Misturando com estes meus pensamentos de morte, tinha um vizinho de 59 anos, médico, que era viciado em anestésicos. Várias vezes abri a porta da casa dele para desligar o gás, desligar o fogão, e ele caído no chão. Estava muito preocupada com ele, mas também com o facto de que eu podia morrer por causa de alguém que não foi amparado e provocou um acidente grave. Isto deu-me a ideia de unir estas duas viúvas num acidente que deixasse uma delas tão ressentida, que não conseguisse aceitar plenamente a chegada da outra na sua vida. Até porque ela tem essa impressão de que, se ela gostar tanto quanto da outra vida, de uma vida que só veio por causa do acidente, tem culpa. Então, simboliza a resistência que às vezes temos nos vínculos quotidianos, que se vão rasgando, porque não entendemos que aquilo já é uma família – a amiga que nos está a ajudar a criar um filho é uma entidade familiar, se quisermos. Nunca sei traçar de onde veio a ideia, mas em algum momento estes dois mundos juntaram-se e surgiu esta premissa.

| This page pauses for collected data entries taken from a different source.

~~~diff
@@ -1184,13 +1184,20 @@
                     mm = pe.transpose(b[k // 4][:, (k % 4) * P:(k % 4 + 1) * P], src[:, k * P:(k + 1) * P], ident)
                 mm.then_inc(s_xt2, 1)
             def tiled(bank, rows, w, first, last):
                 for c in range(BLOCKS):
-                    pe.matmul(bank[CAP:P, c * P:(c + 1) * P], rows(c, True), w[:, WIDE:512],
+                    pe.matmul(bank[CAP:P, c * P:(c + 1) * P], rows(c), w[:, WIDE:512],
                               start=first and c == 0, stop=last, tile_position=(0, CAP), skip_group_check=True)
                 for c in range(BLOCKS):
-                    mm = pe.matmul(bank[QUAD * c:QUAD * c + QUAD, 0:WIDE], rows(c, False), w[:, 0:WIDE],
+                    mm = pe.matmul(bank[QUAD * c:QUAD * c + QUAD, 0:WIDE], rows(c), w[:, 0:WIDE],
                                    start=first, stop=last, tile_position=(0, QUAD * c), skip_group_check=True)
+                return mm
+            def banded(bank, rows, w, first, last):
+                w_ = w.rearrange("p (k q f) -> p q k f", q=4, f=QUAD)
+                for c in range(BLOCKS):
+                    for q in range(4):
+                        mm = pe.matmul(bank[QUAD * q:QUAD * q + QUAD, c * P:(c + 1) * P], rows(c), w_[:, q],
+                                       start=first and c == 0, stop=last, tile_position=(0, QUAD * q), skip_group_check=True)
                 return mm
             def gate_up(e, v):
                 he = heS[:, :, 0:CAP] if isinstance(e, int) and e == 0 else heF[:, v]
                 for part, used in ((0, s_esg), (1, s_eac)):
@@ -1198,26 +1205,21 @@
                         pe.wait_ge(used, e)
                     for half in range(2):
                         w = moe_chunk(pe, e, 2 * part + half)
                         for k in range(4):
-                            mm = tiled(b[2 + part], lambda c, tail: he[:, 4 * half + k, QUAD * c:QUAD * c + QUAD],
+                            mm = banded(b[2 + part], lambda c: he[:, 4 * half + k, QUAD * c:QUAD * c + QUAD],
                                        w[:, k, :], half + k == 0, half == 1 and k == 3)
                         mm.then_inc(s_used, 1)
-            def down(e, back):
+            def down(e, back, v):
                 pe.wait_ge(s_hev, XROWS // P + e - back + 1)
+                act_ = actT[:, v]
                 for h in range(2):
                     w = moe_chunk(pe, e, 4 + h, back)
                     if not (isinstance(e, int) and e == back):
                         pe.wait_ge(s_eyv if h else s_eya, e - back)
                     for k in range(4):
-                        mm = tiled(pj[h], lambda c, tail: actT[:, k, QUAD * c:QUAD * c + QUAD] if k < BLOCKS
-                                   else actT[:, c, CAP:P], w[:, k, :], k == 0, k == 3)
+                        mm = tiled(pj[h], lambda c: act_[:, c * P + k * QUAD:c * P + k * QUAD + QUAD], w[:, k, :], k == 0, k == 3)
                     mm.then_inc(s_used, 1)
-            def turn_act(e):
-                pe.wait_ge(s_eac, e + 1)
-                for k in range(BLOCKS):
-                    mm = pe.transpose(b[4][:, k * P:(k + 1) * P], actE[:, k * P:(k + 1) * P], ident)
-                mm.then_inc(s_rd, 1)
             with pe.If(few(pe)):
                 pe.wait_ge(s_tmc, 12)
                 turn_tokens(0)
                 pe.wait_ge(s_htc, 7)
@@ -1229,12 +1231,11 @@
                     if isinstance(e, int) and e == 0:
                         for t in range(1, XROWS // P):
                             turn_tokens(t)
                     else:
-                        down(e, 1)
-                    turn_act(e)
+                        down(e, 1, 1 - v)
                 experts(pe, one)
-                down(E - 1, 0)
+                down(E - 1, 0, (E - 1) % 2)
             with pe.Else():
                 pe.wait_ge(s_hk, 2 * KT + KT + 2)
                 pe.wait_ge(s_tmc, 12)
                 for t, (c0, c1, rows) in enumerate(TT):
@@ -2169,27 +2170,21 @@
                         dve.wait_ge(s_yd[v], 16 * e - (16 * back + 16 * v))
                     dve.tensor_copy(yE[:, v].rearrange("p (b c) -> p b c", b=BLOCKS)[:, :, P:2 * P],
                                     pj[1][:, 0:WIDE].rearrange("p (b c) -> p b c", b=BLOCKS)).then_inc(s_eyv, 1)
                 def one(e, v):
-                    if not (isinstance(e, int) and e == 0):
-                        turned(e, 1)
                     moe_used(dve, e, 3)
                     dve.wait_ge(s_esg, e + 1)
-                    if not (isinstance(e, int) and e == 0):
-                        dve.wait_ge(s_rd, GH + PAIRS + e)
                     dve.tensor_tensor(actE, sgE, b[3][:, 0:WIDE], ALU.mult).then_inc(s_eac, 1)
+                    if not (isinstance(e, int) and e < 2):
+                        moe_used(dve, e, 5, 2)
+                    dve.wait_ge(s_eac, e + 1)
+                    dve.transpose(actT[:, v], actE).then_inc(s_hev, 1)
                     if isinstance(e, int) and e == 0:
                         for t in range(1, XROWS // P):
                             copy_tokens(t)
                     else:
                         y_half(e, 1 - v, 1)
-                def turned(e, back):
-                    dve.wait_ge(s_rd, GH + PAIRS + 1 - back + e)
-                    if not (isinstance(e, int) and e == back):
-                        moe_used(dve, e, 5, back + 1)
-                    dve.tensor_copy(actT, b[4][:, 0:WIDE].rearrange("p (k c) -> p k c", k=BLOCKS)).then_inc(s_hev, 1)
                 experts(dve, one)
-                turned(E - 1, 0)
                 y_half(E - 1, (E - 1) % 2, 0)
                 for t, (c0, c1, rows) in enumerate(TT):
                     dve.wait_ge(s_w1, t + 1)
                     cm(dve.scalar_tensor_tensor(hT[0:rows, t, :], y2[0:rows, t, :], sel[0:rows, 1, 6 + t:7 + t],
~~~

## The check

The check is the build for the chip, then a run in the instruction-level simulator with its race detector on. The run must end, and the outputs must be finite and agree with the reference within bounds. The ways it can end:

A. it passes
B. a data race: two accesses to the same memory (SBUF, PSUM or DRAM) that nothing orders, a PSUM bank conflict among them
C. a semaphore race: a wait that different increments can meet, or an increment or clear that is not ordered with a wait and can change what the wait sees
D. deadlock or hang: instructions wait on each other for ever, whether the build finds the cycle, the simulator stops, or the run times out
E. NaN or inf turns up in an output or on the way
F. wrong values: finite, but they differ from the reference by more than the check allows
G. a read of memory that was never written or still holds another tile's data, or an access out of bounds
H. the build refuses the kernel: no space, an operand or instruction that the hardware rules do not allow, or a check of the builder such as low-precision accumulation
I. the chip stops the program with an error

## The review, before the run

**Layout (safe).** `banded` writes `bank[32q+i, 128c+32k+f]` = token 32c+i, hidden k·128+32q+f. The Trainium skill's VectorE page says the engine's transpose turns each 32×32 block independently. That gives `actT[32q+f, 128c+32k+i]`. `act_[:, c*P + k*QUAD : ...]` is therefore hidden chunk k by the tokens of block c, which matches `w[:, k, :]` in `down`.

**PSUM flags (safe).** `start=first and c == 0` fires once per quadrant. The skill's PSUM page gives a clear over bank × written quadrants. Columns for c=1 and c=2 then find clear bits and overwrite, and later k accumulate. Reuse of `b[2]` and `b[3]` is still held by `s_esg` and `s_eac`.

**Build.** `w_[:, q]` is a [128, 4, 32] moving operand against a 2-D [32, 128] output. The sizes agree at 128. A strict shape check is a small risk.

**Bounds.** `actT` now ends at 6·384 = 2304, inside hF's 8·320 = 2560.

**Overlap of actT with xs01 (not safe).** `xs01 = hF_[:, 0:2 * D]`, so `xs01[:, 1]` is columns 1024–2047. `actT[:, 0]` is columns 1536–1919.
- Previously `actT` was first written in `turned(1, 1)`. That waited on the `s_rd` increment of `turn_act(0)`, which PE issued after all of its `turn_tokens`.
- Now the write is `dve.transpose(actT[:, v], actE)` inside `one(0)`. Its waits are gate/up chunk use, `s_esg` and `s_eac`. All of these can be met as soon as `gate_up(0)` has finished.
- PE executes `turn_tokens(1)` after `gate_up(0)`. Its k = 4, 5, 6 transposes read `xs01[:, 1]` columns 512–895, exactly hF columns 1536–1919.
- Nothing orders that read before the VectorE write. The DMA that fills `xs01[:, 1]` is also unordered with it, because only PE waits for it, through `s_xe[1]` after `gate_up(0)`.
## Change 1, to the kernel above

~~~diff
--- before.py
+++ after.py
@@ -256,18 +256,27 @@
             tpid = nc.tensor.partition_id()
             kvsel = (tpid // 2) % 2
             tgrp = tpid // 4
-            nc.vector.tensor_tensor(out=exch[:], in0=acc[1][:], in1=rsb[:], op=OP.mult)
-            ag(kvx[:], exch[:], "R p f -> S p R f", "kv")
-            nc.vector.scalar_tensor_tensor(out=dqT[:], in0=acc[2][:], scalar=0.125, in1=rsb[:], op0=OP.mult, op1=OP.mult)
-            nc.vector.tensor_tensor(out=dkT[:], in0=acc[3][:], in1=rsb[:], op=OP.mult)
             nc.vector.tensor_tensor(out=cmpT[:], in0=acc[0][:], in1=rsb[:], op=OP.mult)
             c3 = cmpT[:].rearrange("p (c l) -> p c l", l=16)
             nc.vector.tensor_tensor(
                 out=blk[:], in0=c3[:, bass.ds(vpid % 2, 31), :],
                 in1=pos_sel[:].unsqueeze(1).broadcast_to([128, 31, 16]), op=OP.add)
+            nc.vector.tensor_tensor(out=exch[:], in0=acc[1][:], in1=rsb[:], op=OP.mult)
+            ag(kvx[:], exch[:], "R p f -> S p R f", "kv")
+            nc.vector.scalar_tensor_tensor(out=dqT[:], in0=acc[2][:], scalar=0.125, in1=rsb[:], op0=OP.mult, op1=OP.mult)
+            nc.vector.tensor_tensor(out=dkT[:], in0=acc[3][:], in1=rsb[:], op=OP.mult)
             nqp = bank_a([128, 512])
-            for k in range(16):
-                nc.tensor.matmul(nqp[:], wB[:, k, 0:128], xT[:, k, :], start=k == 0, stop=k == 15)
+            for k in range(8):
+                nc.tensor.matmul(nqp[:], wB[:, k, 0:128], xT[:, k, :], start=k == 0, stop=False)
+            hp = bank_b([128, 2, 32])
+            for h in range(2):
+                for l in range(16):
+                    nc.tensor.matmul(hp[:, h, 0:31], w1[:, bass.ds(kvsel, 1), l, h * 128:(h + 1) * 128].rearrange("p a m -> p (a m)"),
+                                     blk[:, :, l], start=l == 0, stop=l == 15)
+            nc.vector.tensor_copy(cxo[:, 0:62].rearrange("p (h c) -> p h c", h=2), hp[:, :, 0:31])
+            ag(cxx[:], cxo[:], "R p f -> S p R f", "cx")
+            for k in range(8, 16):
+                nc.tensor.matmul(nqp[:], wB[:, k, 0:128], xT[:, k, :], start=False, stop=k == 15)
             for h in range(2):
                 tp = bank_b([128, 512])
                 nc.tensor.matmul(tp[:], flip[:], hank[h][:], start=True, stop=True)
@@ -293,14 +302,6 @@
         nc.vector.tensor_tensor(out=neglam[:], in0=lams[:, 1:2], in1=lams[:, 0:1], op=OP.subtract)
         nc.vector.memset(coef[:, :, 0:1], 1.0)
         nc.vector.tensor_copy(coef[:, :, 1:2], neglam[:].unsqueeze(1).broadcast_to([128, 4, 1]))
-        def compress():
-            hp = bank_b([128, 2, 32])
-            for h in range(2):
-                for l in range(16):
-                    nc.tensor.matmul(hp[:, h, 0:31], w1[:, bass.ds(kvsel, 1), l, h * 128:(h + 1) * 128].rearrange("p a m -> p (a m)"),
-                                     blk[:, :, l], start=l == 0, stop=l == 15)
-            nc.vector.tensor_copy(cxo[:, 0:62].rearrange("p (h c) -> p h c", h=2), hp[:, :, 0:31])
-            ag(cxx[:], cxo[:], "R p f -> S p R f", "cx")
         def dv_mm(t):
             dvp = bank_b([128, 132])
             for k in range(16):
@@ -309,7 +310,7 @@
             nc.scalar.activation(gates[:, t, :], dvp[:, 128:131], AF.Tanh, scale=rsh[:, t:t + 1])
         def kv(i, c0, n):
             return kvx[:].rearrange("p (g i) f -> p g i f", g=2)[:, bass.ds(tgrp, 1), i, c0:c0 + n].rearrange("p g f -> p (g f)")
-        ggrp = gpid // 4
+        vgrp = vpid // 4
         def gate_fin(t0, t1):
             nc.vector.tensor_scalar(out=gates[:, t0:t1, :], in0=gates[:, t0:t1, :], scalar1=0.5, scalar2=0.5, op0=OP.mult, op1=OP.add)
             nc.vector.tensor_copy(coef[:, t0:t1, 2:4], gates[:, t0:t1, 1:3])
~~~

Se qualquer instantezinho daquele sábado tivesse sido diferente, a vida da Ana seria completamente diferente; ela seguiria os projetos iniciais dela. Ela fica presa nos detalhes daquele sábado, por isso o título transparece exatamente isso, essa mastigação de cada detalhe que não aconteceu como ela tinha planeado

Referiu em várias entrevistas que se sentiu apavorada por saber que enlutados leram esta obra. Porquê? Por não ter essa vivência?

Sim, não sei. Tinha a ilusão de que, se estamos muito abalados com a morte de alguém, não procuraríamos reviver todos os detalhes numa outra história. Descobri que é o contrário; as pessoas acharam muito bom, inclusivamente em lutos recentíssimos, passarem por esta leitura, porque organizaram as sensações, colocaram em caixinhas os sentimentos tumultuados, identificaram-se com algumas coisas e foram sentindo o seu próprio luto, talvez escrevendo dentro da própria cabeça. Acabou por ser terapêutico, ainda que não tivesse a menor intenção disso. Se tivesse intenção, talvez não acontecesse.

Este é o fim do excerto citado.